School of Arts and Sciences Master Syllabi — Info for All Sections

Plagiarism Policy

Academic Integrity

The St. George’s University Student Manual (2019/2020) states as follows:

Plagiarism is regarded as a cardinal offense in academia because it constitutes theft of the work of someone else, which is then purported as the original work of the plagiarist. Plagiarism draws into disrepute the credibility of the Institution, its faculty, and students; therefore, it is not tolerated” (p. 48).

Plagiarism also includes the unintentional copying or false accreditation of work, so double check your assignments BEFORE you hand them in.

Be sure to do good, honest work, credit your sources and reference accordingly and adhere to the University’s Honor Code. Plagiarism and cheating will be dealt with very seriously following the university’s policies on Plagiarism as outlined in the Student Manual.

Your work may be subject to submission to plagiarism detection software, submission to this system means that your work automatically becomes part of that database and can be compared with the work of your classmates.

Attendance Requirement

The St. George’s University Student Manual (2019/2020) states as follows:

Students are expected to attend all classes and or clinical rotations for which they have registered. Although attendance may not be recorded at every academic activity, attendance may be taken randomly. Students’ absence may adversely affect their academic status as specified in the grading policy. If absence from individual classes, examinations, and activities, or from the University itself is anticipated, or occurs spontaneously due to illness or other extenuating circumstances, proper notification procedures must be followed. A particular course may define additional policies regarding specific attendance or participation” (p. 9).

Examination Attendance

The St. George’s University Student Manual (2019/2020) states as follows:

All matriculated students are expected to attend all assigned academic activities for each course currently registered. Medical excuses will be based on self-reporting by students. Students who feel they are too sick to take an examination or other required activity on a specific day must submit the online SAS medical excuse, which is available on Carenage. Students are only allowed two such excuses a year. Upon consultation with the Director of University Health Service, the third excuse will result in a mandatory medical leave of absence. The policies regarding make-up examinations are at the option of the Course Director” (p.46).

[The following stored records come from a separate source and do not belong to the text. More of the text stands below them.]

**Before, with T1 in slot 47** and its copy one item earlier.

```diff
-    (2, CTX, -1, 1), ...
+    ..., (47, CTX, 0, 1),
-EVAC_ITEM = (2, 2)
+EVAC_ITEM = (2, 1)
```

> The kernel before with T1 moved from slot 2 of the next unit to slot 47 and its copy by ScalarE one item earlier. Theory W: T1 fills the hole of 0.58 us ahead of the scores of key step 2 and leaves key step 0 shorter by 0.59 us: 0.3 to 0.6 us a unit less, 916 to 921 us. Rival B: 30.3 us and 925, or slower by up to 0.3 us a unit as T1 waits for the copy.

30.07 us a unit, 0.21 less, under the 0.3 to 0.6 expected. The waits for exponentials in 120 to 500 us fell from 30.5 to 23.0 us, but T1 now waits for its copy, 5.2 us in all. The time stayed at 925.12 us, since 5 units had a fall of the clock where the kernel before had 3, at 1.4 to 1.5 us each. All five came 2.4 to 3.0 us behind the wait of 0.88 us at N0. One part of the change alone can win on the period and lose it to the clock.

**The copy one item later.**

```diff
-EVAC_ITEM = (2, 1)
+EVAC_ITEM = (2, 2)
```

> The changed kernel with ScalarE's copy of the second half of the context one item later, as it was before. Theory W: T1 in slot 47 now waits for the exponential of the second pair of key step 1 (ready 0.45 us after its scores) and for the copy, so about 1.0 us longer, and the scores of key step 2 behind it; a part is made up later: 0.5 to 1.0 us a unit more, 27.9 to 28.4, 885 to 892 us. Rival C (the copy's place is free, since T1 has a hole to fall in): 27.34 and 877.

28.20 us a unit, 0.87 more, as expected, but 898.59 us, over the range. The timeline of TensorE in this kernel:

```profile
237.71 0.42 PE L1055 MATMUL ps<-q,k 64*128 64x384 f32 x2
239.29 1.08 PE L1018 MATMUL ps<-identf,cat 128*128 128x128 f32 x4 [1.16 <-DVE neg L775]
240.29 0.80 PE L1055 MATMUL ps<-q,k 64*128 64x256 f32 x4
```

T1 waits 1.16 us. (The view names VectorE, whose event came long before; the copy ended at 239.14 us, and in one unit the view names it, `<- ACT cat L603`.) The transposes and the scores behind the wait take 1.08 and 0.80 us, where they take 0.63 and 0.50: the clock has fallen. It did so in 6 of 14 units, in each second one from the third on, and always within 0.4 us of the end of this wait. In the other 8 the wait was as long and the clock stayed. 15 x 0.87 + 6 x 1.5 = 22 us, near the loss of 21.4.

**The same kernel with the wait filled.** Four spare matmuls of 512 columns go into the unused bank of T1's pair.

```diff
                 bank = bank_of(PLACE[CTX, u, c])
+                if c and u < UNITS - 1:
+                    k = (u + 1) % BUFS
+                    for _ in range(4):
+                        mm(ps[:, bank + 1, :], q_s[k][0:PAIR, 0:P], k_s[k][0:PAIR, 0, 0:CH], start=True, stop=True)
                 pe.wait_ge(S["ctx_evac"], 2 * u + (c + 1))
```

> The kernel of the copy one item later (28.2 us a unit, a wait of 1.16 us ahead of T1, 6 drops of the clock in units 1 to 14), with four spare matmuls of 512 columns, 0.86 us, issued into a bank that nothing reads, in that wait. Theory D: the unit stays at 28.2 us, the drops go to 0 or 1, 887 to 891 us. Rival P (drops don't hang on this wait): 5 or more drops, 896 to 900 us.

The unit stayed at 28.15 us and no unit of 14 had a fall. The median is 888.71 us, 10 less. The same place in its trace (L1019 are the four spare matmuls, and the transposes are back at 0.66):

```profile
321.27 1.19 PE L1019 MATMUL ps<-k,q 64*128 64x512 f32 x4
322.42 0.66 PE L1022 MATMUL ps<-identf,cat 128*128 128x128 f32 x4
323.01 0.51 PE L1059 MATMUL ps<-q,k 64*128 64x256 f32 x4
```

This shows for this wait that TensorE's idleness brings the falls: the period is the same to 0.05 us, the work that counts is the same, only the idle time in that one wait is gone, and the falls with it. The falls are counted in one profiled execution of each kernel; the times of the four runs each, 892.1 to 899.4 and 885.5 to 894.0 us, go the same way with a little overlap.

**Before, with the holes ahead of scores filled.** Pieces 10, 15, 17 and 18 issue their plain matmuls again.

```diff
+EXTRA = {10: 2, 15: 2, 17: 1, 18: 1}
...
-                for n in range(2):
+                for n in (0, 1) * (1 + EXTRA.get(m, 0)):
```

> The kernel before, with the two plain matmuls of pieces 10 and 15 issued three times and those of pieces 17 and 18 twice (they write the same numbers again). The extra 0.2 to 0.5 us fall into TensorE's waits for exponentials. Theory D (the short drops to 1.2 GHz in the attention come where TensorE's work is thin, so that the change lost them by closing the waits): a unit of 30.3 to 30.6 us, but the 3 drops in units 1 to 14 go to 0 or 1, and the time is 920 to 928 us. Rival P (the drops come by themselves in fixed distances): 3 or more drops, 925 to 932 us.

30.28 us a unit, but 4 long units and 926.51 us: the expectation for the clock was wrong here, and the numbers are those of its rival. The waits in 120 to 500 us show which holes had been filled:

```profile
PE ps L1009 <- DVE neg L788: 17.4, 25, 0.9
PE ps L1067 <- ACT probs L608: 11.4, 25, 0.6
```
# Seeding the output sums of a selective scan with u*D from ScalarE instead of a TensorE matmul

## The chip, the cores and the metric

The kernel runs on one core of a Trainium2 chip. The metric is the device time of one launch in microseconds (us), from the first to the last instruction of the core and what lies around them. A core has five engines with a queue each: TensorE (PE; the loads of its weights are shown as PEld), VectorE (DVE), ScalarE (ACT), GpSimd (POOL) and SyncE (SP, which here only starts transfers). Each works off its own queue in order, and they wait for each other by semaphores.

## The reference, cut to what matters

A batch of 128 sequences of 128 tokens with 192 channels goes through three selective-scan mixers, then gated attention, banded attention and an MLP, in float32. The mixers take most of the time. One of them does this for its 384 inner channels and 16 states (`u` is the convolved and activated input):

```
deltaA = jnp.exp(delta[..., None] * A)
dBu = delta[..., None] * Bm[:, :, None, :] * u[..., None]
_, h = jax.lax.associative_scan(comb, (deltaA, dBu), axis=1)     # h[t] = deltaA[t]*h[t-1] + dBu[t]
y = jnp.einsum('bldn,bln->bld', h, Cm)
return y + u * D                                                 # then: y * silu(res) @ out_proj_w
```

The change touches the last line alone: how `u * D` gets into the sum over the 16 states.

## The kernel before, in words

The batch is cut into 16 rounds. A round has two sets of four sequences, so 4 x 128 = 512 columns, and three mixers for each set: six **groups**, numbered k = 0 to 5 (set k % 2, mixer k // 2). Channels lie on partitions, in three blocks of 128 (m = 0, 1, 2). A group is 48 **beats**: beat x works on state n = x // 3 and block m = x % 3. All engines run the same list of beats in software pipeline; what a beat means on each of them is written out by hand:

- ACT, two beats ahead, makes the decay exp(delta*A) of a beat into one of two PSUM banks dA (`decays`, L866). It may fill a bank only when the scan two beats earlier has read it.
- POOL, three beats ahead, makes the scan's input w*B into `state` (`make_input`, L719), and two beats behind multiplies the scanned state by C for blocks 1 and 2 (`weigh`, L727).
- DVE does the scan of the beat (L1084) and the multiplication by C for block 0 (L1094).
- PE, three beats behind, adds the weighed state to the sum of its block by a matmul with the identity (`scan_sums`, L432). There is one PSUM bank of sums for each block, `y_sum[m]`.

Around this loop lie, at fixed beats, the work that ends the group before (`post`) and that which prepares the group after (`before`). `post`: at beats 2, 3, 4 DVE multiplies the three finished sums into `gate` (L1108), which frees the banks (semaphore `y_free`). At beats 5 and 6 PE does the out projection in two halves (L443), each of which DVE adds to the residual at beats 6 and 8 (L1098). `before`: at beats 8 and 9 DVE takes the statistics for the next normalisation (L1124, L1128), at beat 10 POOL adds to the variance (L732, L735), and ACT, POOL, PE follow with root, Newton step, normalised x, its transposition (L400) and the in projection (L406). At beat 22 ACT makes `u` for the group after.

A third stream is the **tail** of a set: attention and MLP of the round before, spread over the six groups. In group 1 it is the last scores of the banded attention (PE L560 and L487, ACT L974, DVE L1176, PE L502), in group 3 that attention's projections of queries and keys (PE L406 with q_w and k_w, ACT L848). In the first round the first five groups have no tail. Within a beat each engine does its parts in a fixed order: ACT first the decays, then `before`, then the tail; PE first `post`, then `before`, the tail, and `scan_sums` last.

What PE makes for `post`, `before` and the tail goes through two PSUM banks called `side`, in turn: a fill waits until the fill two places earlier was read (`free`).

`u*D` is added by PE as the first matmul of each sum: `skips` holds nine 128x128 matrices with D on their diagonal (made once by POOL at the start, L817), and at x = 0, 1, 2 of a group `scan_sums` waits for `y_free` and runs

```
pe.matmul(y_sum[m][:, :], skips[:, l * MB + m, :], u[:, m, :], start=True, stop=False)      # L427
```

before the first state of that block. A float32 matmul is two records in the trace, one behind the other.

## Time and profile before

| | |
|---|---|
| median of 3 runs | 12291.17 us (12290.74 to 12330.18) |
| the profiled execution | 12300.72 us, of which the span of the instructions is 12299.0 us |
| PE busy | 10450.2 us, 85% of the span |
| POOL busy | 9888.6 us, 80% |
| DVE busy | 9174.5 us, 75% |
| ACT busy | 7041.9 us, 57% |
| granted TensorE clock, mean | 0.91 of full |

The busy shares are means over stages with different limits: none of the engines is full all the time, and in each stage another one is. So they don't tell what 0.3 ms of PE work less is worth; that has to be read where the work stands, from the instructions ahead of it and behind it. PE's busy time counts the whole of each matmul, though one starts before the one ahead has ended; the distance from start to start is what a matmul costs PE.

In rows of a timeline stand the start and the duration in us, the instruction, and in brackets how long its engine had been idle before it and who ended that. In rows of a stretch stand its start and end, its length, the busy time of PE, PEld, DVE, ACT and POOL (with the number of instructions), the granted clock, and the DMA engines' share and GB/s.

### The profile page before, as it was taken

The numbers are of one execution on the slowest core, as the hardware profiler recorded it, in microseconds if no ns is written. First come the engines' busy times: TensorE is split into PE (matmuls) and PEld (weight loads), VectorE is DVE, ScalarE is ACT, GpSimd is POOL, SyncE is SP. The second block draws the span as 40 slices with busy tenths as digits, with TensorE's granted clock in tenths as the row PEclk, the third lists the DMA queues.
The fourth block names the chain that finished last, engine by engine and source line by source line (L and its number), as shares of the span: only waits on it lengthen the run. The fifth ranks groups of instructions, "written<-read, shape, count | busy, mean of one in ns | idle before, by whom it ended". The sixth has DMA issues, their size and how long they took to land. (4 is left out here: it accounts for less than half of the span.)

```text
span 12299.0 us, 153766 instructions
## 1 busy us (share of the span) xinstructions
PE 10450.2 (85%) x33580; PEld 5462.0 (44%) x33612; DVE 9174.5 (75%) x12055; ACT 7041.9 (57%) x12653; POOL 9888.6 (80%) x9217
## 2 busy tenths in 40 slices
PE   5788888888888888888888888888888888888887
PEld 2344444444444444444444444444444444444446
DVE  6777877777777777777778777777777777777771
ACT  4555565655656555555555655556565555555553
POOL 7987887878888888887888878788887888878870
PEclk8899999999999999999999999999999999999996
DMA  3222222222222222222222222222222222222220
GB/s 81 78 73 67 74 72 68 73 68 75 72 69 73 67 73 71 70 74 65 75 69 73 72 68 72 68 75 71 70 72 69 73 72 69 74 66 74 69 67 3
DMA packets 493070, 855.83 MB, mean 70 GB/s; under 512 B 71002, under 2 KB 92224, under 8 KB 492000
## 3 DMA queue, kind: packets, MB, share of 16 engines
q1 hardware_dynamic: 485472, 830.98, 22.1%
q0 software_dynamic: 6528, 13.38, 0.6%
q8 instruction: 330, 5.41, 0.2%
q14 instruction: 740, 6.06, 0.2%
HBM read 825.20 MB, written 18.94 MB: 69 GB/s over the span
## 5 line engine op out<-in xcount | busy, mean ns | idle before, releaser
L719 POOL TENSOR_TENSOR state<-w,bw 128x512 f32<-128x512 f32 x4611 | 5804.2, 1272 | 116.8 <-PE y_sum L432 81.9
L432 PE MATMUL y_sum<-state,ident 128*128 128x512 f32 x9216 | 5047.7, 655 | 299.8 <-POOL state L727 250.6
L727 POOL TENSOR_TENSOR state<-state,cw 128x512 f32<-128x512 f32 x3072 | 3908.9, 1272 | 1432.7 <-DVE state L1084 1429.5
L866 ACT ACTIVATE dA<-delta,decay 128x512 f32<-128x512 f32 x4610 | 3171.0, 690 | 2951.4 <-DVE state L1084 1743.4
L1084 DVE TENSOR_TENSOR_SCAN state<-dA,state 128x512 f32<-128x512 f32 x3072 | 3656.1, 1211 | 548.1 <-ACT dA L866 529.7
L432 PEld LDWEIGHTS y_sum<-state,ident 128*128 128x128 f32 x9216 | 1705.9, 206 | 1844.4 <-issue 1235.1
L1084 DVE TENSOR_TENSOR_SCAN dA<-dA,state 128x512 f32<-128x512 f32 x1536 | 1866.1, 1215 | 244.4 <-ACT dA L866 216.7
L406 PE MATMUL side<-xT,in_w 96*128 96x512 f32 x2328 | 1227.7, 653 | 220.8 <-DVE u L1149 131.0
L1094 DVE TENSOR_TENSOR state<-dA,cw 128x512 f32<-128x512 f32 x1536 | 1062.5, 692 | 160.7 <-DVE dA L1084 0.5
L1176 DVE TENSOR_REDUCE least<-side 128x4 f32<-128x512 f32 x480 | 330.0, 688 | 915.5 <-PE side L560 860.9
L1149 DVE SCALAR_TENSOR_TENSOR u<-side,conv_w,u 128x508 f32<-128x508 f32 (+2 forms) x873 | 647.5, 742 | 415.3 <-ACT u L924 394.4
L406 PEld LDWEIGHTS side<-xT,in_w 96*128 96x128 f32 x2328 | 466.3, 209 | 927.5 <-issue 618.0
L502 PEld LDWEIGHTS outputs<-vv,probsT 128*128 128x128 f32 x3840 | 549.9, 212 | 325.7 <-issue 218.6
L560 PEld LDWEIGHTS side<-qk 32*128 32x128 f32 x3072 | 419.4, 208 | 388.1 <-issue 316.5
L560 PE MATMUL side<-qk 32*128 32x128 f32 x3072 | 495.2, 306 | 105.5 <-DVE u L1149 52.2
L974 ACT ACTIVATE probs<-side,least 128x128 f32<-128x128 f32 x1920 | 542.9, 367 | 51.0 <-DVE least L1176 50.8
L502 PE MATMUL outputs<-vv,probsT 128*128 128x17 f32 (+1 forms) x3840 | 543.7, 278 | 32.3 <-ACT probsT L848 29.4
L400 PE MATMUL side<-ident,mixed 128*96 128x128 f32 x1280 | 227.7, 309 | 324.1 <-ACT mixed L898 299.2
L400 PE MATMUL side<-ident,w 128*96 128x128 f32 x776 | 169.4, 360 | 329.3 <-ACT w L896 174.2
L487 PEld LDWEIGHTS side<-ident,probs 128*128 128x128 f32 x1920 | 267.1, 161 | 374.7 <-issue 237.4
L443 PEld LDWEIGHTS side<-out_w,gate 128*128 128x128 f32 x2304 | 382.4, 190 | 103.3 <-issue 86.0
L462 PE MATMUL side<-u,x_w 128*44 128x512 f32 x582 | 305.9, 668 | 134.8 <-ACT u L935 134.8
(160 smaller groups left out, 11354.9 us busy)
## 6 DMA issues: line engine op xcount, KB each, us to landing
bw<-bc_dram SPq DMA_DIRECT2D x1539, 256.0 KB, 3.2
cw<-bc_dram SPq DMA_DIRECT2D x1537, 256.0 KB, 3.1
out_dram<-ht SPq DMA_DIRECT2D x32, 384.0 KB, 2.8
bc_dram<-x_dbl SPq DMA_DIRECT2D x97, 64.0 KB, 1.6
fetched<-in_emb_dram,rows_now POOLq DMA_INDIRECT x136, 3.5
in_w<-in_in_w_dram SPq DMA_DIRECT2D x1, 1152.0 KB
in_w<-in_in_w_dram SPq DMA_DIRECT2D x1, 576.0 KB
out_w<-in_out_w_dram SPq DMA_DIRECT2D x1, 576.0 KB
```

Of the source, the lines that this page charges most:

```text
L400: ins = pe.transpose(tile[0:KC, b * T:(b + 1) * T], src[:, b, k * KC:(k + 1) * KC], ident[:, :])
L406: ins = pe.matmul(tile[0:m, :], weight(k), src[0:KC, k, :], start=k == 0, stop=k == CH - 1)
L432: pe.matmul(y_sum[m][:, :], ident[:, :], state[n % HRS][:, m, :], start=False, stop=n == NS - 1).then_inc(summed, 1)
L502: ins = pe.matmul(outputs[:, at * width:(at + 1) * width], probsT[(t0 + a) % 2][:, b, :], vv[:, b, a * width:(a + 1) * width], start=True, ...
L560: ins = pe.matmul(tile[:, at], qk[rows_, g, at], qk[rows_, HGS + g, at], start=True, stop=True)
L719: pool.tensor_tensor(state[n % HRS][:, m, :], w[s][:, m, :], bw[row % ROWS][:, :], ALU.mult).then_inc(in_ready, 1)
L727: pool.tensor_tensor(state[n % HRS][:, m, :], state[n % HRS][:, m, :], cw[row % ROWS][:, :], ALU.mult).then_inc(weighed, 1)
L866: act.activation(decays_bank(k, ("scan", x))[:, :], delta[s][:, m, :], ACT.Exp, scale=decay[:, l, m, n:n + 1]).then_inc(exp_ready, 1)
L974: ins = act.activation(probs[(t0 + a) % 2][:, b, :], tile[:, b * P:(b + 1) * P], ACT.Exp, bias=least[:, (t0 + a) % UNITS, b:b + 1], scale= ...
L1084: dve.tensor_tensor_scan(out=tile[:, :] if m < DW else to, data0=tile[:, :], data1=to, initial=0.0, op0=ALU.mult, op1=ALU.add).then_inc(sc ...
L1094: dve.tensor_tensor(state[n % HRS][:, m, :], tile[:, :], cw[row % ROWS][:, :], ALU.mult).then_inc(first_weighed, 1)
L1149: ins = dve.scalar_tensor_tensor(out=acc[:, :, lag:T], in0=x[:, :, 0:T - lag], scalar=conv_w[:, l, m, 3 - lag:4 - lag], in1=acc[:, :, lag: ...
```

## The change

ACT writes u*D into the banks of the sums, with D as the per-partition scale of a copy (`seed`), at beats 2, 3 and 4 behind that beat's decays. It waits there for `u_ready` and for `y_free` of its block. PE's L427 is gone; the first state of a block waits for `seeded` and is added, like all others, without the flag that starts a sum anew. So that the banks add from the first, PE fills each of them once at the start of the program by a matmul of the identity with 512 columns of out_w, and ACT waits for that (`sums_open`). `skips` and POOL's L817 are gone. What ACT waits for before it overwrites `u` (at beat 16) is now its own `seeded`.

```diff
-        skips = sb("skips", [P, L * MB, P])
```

For additional specific examination policies and procedures, refer to the St. George’s University Student Manual (2019/2020), pages 31 through 37.

Student Accessibility and Accommodation Services Policy

The St. George’s University Student Manual (2019/2020) states as follows:

A student with a disability or disabling condition that affects one or more major life activities, who would like to request an accommodation, must submit a completed application form and supporting documentation to the Student Accessibility and Accommodation Services (SAAS) located in the Dean of Students Office. It is highly recommended that students applying for accommodations do so at least one month before classes begin to allow for a more efficient and timely consideration of the request. If a fully completed application is not submitted in a timely fashion, an eligibility determination may not be made, and accommodations, where applicable, may not be granted prior to the commencement of classes and/or examinations” (p. 8).


It is the responsibility of the student to read and understand the policies, laws, rules and procedures that while they could affect your grade for a course, have not been specifically outlined in the course syllabus. These are contained in the St. George’s University Student Manual.